Twenty-three percent of full-time employees surveyed in a recent Gallup study reported feeling burned out at work “very often or always.” An additional 44 percent said that they felt burned out sometimes.
The main causes of burnout, according to Gallup, included unfair treatment at work, high workloads, lack of support from management and unreasonable deadlines.
Burnout comes with a cost.
“The meltdown accounts for an estimated $125 billion to $190 billion in health-care spending each year, according to an article in the Harvard Business Review,” wrote Sheryl Kraft at CNBC. “A 2017 study in the journal PLoS One cited major health risks related to job burnout, like type 2 diabetes, coronary heart disease, gastrointestinal issues, high cholesterol and even death for those under the age of 45.”
The trouble, of course, is that few workers can mitigate these risk factors all on their own. For example, you can’t make your managers treat you more fairly or offer you better support if they’re not inclined to do so.
However, there are steps you can take to minimize the damage.
1. Look for Support in Other Places
Ideally, your manager and your team would be supportive. But if you can’t get support from your immediate coworkers, make it a priority to find it somewhere else.
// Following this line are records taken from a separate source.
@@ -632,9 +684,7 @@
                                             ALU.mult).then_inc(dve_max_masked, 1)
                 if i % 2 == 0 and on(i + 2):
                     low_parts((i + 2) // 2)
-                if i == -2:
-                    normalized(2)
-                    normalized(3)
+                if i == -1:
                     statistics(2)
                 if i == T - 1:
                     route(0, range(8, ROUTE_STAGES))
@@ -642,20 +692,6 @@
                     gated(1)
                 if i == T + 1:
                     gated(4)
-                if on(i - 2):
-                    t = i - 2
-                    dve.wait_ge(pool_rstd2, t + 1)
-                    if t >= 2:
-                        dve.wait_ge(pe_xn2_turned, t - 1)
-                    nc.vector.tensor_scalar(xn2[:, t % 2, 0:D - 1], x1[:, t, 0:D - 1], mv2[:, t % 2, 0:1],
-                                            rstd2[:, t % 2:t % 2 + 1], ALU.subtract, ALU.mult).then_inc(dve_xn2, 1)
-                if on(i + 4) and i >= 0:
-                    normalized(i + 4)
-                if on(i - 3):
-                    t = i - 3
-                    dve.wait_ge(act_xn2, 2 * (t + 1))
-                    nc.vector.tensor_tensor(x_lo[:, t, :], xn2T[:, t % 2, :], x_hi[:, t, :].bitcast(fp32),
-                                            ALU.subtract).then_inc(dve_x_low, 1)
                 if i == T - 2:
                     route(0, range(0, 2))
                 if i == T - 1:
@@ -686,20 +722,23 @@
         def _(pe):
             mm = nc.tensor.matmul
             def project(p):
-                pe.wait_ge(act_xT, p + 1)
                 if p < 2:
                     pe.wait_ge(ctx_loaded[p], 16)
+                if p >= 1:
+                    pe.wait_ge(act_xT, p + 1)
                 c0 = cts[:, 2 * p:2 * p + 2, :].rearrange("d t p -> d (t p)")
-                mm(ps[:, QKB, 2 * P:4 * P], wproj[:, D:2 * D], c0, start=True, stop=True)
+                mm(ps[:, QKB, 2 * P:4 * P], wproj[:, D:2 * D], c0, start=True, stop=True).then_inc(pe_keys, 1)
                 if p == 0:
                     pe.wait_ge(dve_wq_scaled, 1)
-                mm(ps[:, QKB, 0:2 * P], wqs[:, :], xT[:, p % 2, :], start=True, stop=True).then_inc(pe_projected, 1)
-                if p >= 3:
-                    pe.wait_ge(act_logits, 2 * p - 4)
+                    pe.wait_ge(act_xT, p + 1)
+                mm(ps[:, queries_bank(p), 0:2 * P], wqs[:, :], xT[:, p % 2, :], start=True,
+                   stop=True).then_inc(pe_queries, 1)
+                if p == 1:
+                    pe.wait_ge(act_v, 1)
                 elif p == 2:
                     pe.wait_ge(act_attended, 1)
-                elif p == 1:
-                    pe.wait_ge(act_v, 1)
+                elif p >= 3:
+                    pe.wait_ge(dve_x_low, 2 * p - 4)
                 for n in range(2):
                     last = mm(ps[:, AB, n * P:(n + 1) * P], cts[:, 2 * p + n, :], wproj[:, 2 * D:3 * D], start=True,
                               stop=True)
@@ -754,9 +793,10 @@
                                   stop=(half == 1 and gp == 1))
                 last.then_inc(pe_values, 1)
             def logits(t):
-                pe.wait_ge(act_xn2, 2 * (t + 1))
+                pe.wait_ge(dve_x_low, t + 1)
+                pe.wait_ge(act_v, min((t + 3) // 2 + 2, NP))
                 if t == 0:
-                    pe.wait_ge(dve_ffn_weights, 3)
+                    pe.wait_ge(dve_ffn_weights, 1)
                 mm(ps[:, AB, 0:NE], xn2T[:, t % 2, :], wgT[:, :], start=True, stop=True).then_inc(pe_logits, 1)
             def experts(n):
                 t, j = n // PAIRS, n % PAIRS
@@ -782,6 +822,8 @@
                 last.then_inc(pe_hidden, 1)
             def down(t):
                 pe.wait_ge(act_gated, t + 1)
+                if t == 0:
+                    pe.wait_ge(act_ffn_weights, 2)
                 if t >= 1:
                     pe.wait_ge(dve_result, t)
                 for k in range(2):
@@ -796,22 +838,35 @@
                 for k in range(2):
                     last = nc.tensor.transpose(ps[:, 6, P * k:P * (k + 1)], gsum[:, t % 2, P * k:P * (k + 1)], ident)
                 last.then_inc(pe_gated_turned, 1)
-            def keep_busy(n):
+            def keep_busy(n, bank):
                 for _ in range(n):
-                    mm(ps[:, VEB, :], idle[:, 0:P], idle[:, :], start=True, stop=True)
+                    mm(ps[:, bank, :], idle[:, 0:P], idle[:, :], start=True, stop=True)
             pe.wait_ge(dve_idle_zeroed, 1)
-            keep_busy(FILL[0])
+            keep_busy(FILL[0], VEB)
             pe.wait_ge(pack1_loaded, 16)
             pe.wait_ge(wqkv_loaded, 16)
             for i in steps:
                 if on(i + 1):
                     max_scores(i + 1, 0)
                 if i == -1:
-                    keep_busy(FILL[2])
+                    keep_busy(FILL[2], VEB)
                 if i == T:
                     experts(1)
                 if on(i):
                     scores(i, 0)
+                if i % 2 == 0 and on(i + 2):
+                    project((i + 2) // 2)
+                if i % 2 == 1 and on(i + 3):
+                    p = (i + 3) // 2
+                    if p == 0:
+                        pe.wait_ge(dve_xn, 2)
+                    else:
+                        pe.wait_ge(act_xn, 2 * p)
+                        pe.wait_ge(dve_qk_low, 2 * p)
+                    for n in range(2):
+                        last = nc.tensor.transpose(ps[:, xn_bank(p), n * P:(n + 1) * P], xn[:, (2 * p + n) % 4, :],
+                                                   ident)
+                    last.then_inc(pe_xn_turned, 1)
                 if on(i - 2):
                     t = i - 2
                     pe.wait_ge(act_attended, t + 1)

“The more I burned out, the more I just wanted to hole up in my office and avoid people, and that was exactly the opposite of what I should have been doing,” wrote Paula Davis-Laack J.D., M.A.P.P. at Psychology Today. “I didn’t want to let people know how awful I was really feeling because I thought it meant I was weak. It takes time and effort to maintain social connections, but supportive people are the best inoculation against burnout.”
2. Avoid Venting at Work
Some of your social connections may well be at the office. And while having work friends can make your job a lot more pleasant, it’s also risky. Why? Because it’s tempting to vent to your office BFF, especially when you’re in a high-pressure situation. And that’s not necessarily constructive, either for you or for them.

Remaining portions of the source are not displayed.